▸ What you should do: Each line in the records below that has the word "semaphore" should be copied.
---------- Exercise materials ----------
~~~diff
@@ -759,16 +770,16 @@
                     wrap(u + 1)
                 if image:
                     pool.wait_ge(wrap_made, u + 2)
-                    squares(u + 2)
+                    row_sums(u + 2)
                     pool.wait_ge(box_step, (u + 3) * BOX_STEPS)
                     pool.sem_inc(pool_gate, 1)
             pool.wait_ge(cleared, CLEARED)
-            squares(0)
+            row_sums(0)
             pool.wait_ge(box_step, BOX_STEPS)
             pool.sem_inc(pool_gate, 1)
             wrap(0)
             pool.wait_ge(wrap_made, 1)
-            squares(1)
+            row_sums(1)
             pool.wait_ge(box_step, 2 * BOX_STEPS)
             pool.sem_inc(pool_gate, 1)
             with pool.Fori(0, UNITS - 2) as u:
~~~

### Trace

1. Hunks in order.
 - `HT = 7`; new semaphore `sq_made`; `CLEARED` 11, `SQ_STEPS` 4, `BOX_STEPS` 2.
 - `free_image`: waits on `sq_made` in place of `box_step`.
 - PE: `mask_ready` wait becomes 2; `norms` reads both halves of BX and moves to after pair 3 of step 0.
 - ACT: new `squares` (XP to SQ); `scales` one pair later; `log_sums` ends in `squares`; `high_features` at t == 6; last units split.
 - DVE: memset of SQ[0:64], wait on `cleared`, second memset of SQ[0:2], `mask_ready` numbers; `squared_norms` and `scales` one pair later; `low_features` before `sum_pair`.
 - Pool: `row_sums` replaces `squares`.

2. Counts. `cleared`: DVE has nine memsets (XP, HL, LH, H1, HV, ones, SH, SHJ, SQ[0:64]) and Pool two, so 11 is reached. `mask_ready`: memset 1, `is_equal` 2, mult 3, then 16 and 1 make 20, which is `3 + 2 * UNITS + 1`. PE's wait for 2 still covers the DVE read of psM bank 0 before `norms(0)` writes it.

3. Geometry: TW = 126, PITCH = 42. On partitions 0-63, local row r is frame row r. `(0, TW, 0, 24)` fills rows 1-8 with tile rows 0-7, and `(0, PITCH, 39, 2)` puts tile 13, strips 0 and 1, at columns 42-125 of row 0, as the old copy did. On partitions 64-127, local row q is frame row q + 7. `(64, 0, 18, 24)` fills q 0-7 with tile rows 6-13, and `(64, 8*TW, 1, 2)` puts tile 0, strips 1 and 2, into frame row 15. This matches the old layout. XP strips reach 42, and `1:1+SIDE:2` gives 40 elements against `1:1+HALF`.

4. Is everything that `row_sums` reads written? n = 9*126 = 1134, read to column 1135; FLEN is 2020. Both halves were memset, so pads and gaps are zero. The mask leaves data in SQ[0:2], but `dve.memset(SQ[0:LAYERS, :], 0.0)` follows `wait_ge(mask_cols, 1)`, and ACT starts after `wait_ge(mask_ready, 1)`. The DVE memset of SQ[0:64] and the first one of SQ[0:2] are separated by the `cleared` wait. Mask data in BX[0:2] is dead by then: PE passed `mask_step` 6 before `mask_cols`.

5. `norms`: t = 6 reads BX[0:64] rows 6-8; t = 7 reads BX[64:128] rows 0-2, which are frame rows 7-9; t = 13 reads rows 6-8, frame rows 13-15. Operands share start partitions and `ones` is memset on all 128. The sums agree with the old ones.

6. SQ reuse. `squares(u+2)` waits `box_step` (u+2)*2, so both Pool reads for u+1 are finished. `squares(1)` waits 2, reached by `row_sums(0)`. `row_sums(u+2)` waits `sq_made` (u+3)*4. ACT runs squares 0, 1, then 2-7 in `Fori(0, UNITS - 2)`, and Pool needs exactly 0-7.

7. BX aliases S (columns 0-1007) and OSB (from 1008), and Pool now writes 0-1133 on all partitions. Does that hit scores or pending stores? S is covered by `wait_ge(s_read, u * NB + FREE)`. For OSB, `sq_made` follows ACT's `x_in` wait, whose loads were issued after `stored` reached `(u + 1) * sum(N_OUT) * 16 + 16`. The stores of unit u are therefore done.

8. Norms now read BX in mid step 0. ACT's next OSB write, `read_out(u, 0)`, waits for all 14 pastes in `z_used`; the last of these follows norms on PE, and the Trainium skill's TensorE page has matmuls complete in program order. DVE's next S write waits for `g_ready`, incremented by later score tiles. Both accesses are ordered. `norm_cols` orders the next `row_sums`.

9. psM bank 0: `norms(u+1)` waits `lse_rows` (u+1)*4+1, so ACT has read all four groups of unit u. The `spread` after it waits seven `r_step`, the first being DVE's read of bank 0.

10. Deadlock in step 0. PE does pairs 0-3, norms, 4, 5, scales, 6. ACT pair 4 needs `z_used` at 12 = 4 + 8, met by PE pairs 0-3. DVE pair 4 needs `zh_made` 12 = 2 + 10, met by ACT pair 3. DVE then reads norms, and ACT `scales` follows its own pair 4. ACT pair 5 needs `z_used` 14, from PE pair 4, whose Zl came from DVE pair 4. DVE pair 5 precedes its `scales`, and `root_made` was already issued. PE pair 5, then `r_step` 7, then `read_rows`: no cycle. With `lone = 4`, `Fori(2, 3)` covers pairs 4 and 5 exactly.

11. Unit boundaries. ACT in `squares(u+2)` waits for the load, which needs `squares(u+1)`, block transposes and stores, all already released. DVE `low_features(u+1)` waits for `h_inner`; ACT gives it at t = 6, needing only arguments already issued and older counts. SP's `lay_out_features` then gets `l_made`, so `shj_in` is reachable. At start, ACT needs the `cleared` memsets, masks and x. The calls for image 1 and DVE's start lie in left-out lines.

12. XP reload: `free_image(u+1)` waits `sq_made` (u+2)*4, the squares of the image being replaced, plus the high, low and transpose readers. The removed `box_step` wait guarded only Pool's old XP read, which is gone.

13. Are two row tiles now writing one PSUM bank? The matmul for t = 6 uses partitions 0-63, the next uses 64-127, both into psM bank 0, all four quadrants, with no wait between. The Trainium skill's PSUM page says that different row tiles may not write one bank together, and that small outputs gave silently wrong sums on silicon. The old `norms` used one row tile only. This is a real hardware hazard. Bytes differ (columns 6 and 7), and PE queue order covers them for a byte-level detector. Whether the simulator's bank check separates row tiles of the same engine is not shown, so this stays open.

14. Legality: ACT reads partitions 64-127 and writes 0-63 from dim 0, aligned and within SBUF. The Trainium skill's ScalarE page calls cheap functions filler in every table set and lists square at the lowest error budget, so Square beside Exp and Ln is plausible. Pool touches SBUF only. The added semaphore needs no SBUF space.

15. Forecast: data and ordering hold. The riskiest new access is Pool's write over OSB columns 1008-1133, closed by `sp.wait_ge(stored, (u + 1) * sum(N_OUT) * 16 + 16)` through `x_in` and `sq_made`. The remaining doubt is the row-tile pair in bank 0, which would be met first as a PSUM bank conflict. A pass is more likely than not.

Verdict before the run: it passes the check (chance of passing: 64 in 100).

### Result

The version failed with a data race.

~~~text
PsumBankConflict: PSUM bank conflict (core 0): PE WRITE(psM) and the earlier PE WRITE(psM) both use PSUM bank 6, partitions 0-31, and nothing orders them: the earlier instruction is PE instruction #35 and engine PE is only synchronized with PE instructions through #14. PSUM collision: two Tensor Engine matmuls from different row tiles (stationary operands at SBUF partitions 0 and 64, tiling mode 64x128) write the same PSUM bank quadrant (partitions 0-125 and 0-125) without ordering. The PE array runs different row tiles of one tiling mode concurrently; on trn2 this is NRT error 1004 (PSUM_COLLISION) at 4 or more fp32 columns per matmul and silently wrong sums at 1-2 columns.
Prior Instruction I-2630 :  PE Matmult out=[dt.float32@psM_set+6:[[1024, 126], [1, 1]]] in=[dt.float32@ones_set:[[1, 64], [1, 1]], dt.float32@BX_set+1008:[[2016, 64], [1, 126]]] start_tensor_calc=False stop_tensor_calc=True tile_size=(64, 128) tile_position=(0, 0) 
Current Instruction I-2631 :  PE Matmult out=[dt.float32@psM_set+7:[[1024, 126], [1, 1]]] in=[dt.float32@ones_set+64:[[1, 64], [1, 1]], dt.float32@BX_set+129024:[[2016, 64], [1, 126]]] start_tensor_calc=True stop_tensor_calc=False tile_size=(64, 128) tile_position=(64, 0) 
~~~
----------
▸ Reply:
 - `HT = 7`; new semaphore `sq_made`; `CLEARED` 11, `SQ_STEPS` 4, `BOX_STEPS` 2.
14. Legality: ACT reads partitions 64-127 and writes 0-63 from dim 0, aligned and within SBUF. The Trainium skill's ScalarE page calls cheap functions filler in every table set and lists square at the lowest error budget, so Square beside Exp and Ln is plausible. Pool touches SBUF only. The added semaphore needs no SBUF space.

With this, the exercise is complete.